Gully: Hanalyzer, from UC Denver, is an interesting system to consider. http://hanalyzer.sourceforge.net/
http://www.youtube.com/watch?v=jAegU3aZbWI

They work in a well-defined domain which they understand well, and besides the tools, they have a human analyst to "think about the science". This is a good recipe for success: solve problems for a specific domain.

There are two main differences from what we are doing: first, it is a complete system (with user interfaces) NOT just an ontology.
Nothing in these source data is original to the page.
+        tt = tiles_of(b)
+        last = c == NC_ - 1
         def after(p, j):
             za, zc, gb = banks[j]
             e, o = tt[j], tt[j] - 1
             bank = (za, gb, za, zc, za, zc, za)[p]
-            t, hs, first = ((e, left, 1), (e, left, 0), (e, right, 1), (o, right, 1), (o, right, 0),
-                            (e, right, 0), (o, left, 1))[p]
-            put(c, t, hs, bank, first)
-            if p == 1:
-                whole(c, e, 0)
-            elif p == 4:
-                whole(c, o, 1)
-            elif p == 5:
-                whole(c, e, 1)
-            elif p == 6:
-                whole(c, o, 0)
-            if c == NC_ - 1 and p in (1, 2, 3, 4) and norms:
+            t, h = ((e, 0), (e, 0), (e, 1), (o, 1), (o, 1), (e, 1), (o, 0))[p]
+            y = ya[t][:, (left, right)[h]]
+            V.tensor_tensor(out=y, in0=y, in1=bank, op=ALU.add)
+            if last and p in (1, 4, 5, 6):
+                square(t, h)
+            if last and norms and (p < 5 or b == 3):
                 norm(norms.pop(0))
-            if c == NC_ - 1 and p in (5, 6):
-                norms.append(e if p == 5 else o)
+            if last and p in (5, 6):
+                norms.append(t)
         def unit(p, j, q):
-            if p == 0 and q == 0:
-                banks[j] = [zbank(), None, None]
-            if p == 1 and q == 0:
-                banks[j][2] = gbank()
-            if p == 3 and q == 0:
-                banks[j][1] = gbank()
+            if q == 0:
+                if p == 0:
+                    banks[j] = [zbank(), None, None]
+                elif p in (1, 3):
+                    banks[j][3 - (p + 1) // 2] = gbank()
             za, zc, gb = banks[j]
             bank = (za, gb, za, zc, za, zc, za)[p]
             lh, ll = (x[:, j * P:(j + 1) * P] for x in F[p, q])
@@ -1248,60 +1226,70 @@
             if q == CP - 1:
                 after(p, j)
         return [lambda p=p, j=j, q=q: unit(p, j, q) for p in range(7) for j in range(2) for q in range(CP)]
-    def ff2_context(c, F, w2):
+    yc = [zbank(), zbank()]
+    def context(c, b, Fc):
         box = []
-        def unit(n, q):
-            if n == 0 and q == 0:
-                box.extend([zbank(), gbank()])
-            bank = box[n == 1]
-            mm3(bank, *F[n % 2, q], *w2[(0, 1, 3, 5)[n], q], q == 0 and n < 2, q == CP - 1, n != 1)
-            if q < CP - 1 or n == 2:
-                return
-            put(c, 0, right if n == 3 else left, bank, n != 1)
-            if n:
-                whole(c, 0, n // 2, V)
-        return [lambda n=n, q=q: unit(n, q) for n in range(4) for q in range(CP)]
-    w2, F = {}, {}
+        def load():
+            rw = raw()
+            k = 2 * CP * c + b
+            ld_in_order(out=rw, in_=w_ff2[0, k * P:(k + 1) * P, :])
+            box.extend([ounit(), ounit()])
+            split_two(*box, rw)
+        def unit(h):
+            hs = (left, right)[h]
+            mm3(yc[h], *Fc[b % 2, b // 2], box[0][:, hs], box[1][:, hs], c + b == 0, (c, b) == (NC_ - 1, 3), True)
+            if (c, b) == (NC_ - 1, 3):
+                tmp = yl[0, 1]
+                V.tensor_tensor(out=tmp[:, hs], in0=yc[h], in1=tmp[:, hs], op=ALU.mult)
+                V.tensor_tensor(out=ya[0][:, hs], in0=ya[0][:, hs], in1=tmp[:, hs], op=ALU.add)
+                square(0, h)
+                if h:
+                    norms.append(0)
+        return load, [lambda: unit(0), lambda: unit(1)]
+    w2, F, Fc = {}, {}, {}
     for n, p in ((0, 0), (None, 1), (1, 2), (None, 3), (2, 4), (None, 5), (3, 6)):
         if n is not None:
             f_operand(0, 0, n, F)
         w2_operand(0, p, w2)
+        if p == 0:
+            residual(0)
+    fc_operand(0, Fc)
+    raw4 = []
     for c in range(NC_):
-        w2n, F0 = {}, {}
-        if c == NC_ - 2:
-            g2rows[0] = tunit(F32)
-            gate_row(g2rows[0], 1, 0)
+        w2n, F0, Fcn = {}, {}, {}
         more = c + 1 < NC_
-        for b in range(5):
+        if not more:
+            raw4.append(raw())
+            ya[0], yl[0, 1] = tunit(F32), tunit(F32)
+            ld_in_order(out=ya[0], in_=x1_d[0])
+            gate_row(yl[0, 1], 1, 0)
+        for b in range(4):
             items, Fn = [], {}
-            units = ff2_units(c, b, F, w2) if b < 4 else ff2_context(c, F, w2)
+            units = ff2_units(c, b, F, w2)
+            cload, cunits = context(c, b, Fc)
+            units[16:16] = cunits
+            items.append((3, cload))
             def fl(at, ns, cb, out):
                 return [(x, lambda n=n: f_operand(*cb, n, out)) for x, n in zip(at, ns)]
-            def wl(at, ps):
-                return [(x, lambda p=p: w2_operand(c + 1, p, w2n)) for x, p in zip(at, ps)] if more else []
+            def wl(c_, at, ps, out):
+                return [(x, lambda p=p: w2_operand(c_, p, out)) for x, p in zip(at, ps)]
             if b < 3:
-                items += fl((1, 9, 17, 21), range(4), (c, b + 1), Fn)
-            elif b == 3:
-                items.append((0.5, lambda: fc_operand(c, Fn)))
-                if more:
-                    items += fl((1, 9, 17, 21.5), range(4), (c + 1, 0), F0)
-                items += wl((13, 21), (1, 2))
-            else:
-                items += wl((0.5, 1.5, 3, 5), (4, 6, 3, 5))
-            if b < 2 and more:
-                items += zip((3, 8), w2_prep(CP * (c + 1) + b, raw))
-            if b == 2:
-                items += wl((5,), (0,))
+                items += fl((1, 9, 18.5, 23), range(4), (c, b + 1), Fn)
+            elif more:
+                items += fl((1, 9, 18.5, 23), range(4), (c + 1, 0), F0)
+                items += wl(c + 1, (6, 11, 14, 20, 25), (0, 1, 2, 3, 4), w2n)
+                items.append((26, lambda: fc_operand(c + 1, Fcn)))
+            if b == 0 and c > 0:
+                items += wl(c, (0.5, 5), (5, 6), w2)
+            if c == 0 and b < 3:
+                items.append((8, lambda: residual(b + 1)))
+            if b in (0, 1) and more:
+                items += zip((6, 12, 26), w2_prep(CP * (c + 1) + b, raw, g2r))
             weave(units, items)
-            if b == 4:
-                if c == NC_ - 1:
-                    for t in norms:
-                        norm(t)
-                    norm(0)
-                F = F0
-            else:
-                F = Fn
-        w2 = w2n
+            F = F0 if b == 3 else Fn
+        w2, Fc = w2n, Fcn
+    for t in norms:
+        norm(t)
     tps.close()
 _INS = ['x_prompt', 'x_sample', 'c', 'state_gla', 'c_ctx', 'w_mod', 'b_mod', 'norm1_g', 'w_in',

Second, it is specific, whereas what we want is very general

Joanne: So how do you bridge perspectives, between a domain and external [general?] perspectives? You need to know what role you are in. Different types of evidence are used in different fields.

Next steps from Anita:
1) investigate workshop
2) write new use case
3) Joanne to invite someone from the Hunter group 

Other possible next-steps: presentation from the ISI machine-reading group.

Other thoughts to take up:
Howard: Not sure stories or narratives always strictly follow beginning-middle-end series: roles often shift about with lots of non-linear reflection and impact out-of-sequence.